L’Oreal SA is to pay a California-based startup $91.4 million for stealing its trade secrets, breaching a contract and infringing two patents related to a popular system that protects hair during bleaching treatments, a federal jury decided on August 12, 2019, in the case of Liqwd Inc. v. L’Oreal USA Inc.
The jury, in Wilmington, Delaware, also found that L’Oreal’s acts were intentional, meaning the judge can substantially increase the damages if he chooses.
Olaplex LLC had accused the French giant of stealing the secrets in a meeting in California in 2015, when the companies were in talks for L’Oreal to buy the startup. L’Oreal, during a weeklong trial, said it independently conceived the use of a critical acid in August 2014 and developed its products on its own.
US District Judge Joseph Bataillon ruled in late June that L’Oreal’s products had infringed the two patents at issue. One question the jury had to decide was whether the patents were valid to begin with. Another was whether L’Oreal had stolen the trade secrets. A third was whether it had broken nondisclosure agreements relating to them. The answer to all three was yes.
The startup has no physical store and does little traditional advertising. Yet its core products, launched on the company’s website in June 2014 after a trial by top hair quickly built a following. It says they strengthen and reconnect protein bonds during bleaching.
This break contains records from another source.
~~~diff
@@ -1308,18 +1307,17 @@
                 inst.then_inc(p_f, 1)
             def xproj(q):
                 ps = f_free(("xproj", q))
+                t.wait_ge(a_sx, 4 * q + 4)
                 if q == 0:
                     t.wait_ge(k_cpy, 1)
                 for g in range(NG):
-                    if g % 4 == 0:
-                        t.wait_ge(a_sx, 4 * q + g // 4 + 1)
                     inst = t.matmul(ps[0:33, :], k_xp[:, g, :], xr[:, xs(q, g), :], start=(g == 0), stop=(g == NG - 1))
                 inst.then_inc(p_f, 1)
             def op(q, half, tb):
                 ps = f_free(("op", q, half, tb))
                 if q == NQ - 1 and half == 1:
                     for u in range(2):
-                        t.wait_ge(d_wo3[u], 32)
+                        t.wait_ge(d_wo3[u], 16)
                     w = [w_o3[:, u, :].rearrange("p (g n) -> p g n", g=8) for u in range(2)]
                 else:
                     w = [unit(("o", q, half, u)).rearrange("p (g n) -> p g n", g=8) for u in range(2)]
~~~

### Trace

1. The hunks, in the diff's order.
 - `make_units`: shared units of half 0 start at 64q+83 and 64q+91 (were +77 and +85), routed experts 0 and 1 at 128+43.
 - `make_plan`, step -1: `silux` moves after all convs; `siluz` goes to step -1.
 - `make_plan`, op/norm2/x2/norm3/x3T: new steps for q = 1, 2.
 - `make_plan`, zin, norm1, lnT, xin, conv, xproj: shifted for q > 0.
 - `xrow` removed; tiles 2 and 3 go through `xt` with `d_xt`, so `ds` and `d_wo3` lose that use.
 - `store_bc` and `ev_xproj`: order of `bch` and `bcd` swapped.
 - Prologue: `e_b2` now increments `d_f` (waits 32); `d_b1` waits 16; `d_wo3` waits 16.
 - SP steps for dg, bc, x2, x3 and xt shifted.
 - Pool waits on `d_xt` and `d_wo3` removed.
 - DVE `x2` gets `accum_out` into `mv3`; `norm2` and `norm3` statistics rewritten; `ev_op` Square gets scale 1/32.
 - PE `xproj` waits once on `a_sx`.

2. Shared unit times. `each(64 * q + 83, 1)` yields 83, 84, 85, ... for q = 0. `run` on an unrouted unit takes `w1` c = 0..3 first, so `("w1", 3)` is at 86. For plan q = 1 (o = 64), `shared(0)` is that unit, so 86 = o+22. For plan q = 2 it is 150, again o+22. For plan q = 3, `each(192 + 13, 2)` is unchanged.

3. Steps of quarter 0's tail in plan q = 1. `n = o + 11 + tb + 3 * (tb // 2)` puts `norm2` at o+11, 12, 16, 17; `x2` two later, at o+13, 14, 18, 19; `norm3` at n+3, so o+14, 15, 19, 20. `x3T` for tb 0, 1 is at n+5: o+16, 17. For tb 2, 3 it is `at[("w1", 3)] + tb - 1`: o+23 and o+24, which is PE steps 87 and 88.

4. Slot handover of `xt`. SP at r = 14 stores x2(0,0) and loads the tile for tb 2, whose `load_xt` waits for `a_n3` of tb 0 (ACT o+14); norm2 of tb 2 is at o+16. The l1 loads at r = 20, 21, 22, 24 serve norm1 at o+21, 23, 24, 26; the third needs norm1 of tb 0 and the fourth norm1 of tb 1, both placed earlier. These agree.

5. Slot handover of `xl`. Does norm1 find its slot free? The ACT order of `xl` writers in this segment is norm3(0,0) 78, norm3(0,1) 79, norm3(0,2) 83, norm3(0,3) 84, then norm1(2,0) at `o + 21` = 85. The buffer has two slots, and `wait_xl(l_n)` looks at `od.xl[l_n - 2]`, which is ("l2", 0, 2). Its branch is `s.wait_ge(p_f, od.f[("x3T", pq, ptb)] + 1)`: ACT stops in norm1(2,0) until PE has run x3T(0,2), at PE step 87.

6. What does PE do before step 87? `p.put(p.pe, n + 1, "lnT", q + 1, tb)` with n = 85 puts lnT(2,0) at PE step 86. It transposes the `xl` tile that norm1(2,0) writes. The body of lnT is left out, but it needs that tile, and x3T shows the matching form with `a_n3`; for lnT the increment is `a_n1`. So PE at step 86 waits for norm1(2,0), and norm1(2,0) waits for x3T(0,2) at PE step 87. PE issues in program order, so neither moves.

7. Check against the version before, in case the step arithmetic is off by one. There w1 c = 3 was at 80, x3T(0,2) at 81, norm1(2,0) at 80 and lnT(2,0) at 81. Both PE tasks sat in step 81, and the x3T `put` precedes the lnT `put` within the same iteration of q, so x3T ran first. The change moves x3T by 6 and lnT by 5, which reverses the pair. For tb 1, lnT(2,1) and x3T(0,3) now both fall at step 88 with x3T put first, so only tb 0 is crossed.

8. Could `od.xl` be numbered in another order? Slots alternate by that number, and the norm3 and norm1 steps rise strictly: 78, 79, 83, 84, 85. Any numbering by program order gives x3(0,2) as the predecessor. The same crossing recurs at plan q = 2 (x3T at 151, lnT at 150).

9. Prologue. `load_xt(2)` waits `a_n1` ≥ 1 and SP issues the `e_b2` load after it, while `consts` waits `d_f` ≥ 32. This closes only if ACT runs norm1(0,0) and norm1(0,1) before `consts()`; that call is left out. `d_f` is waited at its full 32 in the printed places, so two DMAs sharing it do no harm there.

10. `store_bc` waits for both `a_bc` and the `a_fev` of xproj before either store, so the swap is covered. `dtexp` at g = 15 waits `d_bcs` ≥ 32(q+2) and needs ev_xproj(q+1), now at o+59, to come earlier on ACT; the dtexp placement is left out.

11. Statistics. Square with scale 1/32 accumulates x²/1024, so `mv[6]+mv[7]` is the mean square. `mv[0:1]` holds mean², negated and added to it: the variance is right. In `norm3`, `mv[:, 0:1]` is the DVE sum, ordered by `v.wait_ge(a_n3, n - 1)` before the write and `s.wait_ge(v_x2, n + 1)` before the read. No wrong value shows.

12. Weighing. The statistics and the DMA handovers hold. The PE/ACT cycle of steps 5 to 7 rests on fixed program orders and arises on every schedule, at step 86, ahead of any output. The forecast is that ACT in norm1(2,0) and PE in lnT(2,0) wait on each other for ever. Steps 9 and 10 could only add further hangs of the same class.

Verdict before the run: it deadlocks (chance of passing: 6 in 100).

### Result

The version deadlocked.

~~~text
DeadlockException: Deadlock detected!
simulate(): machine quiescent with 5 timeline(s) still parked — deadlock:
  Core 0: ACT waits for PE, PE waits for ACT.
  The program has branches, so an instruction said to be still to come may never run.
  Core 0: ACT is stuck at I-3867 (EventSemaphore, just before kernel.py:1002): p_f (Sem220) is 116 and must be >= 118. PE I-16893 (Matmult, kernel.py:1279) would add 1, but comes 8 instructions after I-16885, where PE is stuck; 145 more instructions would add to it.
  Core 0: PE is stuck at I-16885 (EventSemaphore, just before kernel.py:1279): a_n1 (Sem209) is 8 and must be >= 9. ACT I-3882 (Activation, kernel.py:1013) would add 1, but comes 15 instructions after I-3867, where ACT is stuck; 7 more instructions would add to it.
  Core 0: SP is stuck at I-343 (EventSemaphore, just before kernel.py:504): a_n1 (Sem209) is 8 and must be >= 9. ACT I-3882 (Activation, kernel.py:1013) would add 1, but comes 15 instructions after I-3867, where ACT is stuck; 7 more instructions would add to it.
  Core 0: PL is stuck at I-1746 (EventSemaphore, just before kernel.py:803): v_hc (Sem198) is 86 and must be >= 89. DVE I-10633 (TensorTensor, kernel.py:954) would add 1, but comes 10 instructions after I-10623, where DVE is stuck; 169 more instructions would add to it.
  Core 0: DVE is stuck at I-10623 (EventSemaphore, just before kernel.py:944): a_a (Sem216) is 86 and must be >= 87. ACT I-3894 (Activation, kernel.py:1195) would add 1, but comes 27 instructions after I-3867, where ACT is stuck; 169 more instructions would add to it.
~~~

L’Oreal, whose hair-dyeing innovations go back more than a century, reported more than $30 billion in sales for last year. The product lines in question, which all involve the three-step hair-protection system, are just one part of a division with about $3.7 billion in sales, or 12% of L’Oreal’s 2018 revenue, according to data compiled by Bloomberg. But they are sold under the prestigious Matrix, Redken and L’Oreal Professionnel labels, important to the overall brand’s identity.
By November 2014, one of the largest wholesale salon and beauty-supply distributors in the country, SalonCentric, had put Olaplex on U.S. shelves, propelling it to an early success. SalonCentric is owned by L’Oreal, which noticed the product’s performance and buzz on social media and tried to hire away the two scientists who invented the product, according to Olaplex’s lawsuit.
Outsiders to the industry, the pair had worked out of the requisite California-startup garage, pouring their product from five-gallon buckets into small bottles, and decided to stay put.